We also this summer received 16 large cartons from the American Geosciences Institute containing materials from Australia and other overseas locations that we do not already own. AGI wanted these materials, which were processed for its GeoRef database, to be placed in an academic library where they would be available to users.

This is an outgrowth of our cooperative arrangement, having indexers from GeoRef onsite, which has been a great benefit for both us and AGI over the years.

Space, both onsite and for library storage, is becoming a crisis. Our new storage facility is now full due to making user space in the PCL, and we may lose an existing storage and processing building in a few years to make way for the Dell Medical School on Red River.

This year’s digitization news is again focused on theses and dissertations. We ask alumni to grant permission to digitize their master’s and doctoral theses for our UT Digital Repository, home of the official copies of new graduate theses available at To date, there are 430 geology theses in the repository, of which about 200 pre-date the repository.

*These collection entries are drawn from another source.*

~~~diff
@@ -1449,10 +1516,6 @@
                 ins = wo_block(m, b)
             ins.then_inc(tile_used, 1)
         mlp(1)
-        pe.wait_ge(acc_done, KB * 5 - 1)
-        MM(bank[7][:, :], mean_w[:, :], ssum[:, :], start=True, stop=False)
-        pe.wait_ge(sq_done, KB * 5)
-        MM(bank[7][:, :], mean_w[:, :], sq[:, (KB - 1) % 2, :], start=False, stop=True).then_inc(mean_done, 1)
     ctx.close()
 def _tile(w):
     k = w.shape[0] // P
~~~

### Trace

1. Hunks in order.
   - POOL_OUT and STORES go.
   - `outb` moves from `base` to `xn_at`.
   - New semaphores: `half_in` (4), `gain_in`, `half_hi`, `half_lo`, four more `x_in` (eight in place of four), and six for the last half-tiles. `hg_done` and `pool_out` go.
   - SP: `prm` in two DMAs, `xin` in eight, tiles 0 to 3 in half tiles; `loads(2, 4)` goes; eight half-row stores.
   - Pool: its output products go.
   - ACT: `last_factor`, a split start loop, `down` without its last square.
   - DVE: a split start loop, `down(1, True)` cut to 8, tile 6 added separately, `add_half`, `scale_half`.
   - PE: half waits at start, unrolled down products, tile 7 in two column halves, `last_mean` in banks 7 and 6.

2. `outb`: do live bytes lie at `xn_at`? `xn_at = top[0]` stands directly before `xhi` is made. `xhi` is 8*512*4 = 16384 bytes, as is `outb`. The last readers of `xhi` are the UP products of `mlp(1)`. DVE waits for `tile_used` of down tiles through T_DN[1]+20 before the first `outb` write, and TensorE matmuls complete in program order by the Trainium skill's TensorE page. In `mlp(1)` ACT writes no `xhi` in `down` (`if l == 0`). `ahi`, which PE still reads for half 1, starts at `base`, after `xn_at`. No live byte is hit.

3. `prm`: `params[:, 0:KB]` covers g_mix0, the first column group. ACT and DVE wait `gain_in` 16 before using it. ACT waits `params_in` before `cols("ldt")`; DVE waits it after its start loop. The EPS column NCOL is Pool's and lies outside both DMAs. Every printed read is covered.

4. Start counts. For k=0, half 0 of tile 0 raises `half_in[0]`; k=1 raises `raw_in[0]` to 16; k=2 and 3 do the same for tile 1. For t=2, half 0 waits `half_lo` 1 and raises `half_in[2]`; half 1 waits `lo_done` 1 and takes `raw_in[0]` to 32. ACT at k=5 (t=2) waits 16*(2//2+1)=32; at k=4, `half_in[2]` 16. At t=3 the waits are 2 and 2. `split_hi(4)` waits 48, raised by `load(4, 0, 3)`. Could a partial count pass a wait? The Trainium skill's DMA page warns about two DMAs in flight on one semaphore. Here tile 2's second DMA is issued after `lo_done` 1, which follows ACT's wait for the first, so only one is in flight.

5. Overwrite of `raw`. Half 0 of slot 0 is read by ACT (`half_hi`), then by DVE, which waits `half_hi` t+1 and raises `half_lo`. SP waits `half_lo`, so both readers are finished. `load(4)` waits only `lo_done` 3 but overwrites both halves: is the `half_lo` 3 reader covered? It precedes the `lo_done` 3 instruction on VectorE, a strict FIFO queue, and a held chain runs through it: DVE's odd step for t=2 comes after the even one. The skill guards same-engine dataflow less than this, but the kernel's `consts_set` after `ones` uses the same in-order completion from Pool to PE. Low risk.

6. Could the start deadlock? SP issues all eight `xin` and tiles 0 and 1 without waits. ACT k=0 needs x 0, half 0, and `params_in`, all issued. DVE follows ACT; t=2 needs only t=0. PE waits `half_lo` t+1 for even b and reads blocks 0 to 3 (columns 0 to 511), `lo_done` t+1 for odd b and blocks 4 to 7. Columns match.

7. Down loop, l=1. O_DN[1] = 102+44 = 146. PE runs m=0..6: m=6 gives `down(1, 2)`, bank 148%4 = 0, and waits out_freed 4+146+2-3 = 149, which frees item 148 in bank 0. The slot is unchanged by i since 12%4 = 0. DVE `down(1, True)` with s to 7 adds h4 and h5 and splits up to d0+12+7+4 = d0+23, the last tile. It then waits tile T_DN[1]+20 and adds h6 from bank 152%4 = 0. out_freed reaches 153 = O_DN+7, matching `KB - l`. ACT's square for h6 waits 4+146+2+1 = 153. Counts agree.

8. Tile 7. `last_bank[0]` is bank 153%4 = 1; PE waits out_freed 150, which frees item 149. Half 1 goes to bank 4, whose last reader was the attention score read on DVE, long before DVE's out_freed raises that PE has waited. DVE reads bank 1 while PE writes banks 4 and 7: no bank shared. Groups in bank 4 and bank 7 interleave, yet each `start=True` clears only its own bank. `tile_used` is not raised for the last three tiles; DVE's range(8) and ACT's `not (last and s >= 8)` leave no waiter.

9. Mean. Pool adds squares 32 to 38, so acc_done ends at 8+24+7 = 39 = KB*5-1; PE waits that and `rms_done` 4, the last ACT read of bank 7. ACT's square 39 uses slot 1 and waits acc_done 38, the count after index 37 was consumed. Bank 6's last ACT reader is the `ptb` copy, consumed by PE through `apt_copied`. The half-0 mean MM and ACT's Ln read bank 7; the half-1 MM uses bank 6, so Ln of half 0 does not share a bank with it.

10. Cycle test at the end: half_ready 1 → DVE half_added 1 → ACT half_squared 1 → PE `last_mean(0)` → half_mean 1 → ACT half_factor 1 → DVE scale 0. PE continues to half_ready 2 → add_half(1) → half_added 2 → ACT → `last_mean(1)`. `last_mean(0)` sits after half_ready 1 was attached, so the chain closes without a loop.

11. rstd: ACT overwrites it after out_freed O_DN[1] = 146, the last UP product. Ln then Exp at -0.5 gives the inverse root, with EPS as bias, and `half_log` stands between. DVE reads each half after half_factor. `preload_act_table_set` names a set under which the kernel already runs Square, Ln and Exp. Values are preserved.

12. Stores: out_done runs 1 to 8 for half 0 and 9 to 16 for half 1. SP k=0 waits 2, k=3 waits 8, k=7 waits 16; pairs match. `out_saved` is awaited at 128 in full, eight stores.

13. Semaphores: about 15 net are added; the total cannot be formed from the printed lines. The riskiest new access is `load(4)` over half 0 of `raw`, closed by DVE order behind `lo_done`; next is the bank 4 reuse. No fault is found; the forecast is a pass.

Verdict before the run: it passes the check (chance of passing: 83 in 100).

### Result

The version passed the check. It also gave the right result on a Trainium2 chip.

This process is especially important for geology titles, which often include loose maps and glued-in photographs that are difficult to preserve. Since the copyright of a thesis belongs to the author, we need individual permission to post the files. If you would like to be included, please contact us at

Our new School of Information graduate research assistant Laura Mattys has done a great deal of work helping to catalog backlogged gifts.

In staff news, this year’s Guion Award winners are Ron Podgorsek, for his work on the Texas topo transfer project, and Strickland, for her teamwork in organizing the “You Are Here” presentations. Smith-Dowling, unit manager and webmaster, attended the Western Association of Map Librarians (WAML) meeting last fall and is taking over map cataloging in addition to her other varied duties.

Finally, congratulations to our student workers who have completed their degrees: Regi Floresca, Amanda Gatti, Zarina Moreno, Armando Pecina, Camille Senellart de Vriere and Samantha Vo. Thanks for your efforts over the years and best wishes to you all in your chosen careers!